In a male-dominated genre, precious few females have asserted their rightful claim to the music. To compound this problem, the women who have achieved commercial success in rap music have done so with overt sexuality and questionable song-writing skills. Plenty of fine artists have come along, but even in the case of someone like Rah Digga, impressive talent and the endorsement of Busta Rhymes hasn’t amounted to noteworthy success.
Nina B. has her finger on this catch-22, because she called volume four of her “Live and Learn” mixtape series “Sex Sells.” She doesn’t seem too pleased about this realization, because the cover depicts her opening her shirt to reveal her cleavage with a hesitant look on her face. Stranger still, she doesn’t even mention sex on the disc. For the most part, this is straight battle music, an old-fashioned showing that (for better or worse) aims broadly at her competitors.
Immediately, Nina B.’s voice kicks with a genuinely assertive snarl.
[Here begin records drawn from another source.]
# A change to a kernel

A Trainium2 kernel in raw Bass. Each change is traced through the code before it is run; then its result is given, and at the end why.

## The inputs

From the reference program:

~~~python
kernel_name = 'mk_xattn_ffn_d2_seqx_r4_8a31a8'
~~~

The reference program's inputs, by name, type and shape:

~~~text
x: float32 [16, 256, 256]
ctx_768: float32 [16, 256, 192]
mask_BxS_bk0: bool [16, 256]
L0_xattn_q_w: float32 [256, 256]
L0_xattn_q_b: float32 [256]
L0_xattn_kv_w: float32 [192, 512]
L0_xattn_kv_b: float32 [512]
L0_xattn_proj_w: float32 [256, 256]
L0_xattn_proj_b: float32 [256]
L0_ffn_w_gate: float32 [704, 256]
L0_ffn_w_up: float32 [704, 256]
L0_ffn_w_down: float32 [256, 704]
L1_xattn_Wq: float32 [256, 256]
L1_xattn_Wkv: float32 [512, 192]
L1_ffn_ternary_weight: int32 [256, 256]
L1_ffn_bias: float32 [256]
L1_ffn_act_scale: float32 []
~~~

This seems effortless, and she comes across as commanding without too much effort. “#1 Draft Pick” opens things up with a heavy, smoldering beat from Chrome. Nina flips a nice concept, using the NBA Draft as a metaphor for her position in the rap game. This is one of a handful of creative tracks on the album. Another, “Shattered Dreams,” chronicles exactly what the title suggests. Unfortunately, Nina allows the clichéd nature of the material to stifle her ingenuity. The painful sped-up samples courtesy of Xtra Flames don’t help either. I’ve just heard this type of song many times before, and Nina doesn’t bring anything new. Still, her narrative is clear and logical, so it’s a relief that she can put a story together. This definitely isn’t easy.
Reverting to unimaginative battle-rapping can destroy a lesser emcee’s likeability, and Nina can’t avoid this fate. She raps with very simple rhyme patterns, so when she’s not saying anything too worthwhile, her verses fail badly. Check out a few lines:
“Sufferin’ succotash, I’m making suckers dash
You making sucker moves, I’m in another class
You couldn’t even step into my spectrum
So play like Elroy, you better Jet-son”
She’s just not a very good rapper. Her voice doesn’t flow, leaving awkward gaps, and the overall presentation is atrocious. She never varies her voice or switches up the structure of her verses, and the punchlines are WAY too frequent. She’ll utter something nice, like “forget Robin, ain’t no merry men in the hood,” but then follow it with three more puns, progressively more monotonous, that ruin the effect of the good one.
The production is standard mixtape fare, bringing a few quality tracks and a ton of mediocre ones. Somehow Bangaz gets production credit on a song called “Halftime” for tracking down an instrumental of the Nas classic, tweaking it a bit, and handing it to Nina. I personally don’t get that one. Nasir’s lyrics are evoked almost reflexively when I hear that beat, so you better believe I’m going to skip past an unworthy update.
Other than that, there are a few freestyle-type sessions tacked on at the end that are quite forgettable. Unsurprisingly, the borrowed production on these cuts sounds better than supporting cast’s original productions. The new beats are all loud offerings designed to keep the pace and allow Nina B. some breathing room, and in that sense they all function well. But since they were selected for how well they accentuate Nina’s words, it was a lost cause from the beginning. She just can’t carry an album yet, even a mixtape.
I’m not sure what the deal is with the title “Sex Sells.” Nina could have gone two foreseeable directions with that. She could have tried to prove the statement by talking demurely about carnal pleasures for the entire album, or she could have set out to crush the male-dominated culture that produced such a phenomenon. She does neither, so the title becomes an arbitrary label that allows us a blurry glimpse at her breasts. Regardless, the cover is only one of the problems with this disc. Nina needs to forget the verbal sparring because it brings out her flaws. More conceptual thinking and a batch of calmer beats could settle her down, because battling is not her road to success.